Use `serve --acp` when an editor wants to talk to DeepSeek as an ACP agent.
### Verification
After adding, test the connection:
```bash
codewhale-tui mcp validate
codewhale-tui mcp tools codewhale
```
## Server Fields
Per-server settings:
- `command` (string, required)
- `args` (array of strings, optional)
- `env` (object, optional)
- `connect_timeout`, `execute_timeout`, `read_timeout` (seconds, optional)
- `disabled` (bool, optional)
- `enabled` (bool, optional, default `true`)
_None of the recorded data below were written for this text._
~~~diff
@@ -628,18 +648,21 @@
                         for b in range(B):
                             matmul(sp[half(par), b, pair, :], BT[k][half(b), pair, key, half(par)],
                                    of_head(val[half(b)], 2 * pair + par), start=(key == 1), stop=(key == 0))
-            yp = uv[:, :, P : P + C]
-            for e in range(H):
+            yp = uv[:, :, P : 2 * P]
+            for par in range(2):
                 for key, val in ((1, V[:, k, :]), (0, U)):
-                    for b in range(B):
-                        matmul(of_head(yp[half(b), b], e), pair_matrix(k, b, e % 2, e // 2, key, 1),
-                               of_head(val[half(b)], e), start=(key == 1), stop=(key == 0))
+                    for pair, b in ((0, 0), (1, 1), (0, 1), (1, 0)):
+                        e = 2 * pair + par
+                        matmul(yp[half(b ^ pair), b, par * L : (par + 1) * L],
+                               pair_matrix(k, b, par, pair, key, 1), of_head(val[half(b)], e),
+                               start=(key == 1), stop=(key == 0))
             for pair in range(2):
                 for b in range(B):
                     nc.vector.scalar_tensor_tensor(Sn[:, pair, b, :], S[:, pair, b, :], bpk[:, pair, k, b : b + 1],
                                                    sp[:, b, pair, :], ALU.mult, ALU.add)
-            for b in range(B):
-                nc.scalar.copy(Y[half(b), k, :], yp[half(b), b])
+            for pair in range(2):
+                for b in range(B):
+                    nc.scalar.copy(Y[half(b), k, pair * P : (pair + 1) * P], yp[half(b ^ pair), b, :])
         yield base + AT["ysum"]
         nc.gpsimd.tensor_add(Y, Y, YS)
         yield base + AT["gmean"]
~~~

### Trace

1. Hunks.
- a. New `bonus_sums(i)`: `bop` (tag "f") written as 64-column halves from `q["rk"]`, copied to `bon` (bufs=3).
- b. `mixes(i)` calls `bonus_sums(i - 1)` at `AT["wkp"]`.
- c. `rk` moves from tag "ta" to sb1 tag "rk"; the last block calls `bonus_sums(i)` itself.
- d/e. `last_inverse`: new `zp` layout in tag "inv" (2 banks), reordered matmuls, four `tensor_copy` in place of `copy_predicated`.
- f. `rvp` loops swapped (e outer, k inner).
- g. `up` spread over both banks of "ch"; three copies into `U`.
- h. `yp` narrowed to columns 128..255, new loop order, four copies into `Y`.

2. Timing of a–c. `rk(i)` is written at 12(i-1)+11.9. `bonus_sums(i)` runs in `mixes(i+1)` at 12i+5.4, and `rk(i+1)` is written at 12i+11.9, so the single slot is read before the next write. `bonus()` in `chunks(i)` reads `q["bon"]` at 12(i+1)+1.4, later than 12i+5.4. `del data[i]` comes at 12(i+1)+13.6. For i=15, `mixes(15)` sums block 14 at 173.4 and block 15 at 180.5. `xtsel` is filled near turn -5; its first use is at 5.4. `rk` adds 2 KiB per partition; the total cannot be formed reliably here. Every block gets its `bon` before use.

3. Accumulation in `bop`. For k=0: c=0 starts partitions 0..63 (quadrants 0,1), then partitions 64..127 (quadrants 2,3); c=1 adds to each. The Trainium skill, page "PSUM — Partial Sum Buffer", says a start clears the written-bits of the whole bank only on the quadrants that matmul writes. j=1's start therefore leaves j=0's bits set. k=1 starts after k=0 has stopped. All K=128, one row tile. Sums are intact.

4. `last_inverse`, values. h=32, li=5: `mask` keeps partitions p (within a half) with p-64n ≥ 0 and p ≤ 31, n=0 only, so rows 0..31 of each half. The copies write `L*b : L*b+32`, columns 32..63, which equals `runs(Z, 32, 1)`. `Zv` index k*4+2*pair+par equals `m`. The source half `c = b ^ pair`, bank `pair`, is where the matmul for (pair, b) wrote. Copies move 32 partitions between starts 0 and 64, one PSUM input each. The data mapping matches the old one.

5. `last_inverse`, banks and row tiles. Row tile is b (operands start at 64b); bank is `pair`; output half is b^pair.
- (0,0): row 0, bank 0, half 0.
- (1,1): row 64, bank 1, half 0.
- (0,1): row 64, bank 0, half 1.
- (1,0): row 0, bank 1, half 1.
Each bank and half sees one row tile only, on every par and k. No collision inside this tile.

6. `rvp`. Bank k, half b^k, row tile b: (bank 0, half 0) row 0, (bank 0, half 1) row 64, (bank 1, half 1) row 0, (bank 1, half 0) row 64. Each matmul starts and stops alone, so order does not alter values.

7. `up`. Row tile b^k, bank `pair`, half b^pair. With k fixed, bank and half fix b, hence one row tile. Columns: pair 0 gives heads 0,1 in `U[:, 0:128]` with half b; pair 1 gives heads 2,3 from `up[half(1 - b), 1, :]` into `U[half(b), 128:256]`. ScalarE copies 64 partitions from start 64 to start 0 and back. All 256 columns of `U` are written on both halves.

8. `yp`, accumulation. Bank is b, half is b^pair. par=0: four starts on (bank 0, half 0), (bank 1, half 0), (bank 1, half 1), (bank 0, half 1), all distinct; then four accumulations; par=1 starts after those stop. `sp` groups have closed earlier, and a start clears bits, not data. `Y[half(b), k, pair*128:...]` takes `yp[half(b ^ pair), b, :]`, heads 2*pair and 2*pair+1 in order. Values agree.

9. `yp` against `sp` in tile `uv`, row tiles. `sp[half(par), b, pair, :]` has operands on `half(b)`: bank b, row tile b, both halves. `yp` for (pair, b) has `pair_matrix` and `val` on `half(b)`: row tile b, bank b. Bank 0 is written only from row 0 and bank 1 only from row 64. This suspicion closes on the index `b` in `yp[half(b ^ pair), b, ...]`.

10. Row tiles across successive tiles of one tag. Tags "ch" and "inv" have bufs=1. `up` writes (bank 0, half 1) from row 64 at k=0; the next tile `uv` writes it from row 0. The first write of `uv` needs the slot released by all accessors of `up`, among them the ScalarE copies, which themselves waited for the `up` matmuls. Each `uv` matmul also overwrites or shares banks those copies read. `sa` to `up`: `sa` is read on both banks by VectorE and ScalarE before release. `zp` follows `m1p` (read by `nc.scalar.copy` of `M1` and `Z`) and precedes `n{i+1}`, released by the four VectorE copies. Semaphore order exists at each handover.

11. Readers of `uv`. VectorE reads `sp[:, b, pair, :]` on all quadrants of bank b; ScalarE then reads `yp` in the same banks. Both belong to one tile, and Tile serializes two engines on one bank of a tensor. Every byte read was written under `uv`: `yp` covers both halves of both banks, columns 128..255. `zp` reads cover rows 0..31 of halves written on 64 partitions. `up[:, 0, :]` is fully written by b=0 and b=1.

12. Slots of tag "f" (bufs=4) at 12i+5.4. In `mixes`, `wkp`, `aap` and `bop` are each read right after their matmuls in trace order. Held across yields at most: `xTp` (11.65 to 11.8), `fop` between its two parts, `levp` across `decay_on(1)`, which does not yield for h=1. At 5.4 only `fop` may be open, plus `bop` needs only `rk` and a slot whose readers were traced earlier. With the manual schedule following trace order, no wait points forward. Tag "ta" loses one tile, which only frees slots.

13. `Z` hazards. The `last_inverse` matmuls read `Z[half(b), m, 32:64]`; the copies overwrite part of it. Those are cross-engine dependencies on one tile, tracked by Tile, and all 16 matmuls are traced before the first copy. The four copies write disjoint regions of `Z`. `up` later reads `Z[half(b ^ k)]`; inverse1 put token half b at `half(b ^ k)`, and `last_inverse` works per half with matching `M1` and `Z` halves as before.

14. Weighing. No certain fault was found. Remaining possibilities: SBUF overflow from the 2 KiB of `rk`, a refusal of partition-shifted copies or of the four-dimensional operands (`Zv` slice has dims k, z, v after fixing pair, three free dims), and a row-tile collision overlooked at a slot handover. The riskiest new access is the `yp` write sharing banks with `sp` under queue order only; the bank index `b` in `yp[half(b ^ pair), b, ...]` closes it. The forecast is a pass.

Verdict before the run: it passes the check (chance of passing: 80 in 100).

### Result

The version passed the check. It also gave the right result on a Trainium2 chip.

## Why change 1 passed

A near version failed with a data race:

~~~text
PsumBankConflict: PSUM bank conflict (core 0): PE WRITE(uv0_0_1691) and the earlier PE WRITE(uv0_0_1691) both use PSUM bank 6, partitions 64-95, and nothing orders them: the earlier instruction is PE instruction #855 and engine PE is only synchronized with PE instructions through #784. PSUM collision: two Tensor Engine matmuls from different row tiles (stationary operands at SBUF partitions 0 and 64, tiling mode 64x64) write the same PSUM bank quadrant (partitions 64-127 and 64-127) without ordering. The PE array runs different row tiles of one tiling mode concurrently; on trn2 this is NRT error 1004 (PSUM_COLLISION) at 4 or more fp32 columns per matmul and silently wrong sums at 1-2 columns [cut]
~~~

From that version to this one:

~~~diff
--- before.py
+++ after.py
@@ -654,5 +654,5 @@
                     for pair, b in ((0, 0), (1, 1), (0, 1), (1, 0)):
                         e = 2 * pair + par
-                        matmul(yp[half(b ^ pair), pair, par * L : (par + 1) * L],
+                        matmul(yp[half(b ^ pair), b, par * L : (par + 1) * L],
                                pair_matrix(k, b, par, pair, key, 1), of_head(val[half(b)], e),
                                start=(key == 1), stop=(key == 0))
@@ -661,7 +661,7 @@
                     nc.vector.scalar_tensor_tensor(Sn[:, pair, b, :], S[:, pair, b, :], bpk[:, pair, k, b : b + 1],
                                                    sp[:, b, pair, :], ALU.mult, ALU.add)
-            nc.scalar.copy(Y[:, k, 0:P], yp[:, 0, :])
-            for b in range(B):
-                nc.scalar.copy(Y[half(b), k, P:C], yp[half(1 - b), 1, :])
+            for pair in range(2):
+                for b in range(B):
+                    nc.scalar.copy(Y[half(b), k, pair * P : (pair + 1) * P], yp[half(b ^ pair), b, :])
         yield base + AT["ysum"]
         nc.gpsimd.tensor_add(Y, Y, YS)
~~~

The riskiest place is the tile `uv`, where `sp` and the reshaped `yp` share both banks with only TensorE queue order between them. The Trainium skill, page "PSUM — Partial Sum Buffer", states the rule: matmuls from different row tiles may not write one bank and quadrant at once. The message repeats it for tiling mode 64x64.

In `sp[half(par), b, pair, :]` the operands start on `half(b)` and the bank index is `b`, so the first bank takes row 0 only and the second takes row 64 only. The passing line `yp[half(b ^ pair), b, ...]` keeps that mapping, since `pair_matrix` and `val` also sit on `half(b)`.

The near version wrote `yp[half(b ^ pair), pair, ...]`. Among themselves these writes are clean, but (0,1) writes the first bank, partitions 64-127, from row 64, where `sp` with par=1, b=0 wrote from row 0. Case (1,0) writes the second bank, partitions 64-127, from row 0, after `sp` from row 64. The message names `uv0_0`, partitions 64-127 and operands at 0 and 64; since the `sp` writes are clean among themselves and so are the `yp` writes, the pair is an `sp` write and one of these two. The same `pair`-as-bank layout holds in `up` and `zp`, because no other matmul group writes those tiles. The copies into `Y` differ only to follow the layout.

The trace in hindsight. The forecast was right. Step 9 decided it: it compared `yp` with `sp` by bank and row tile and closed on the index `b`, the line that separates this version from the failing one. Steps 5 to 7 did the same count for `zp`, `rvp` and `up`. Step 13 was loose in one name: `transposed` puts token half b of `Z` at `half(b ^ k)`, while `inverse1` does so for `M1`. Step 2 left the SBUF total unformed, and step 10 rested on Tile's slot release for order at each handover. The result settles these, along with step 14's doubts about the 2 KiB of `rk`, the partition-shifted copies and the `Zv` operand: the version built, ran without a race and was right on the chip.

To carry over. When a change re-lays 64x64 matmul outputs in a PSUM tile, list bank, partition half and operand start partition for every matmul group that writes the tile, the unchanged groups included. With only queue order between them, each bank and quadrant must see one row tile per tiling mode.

- `required` (bool, optional): startup/connect validation fails if this server cannot initialize.
- `enabled_tools` (array, optional): allowlist of tool names for this server.
- `disabled_tools` (array, optional): denylist applied after `enabled_tools`.
## Safety Notes
MCP tools now flow through the same tool-approval framework as built-in tools. Read-only MCP helpers (resource/prompt listing and reads) can run without prompts in suggestive approval modes, while side-effectful MCP tools require approval.
You should still only configure MCP servers you trust, and treat MCP server configuration as equivalent to running code on your machine.
## Troubleshooting
- Run `codewhale-tui doctor` to confirm the MCP config path it resolved and whether it exists.
- In the TUI, run `/mcp validate` to refresh the visible server/tool snapshot.
- If the MCP config is missing, run `codewhale-tui mcp init --force` to regenerate it.
- If tools dont appear, verify the server command works from your shell and that the server supports MCP `tools/list`.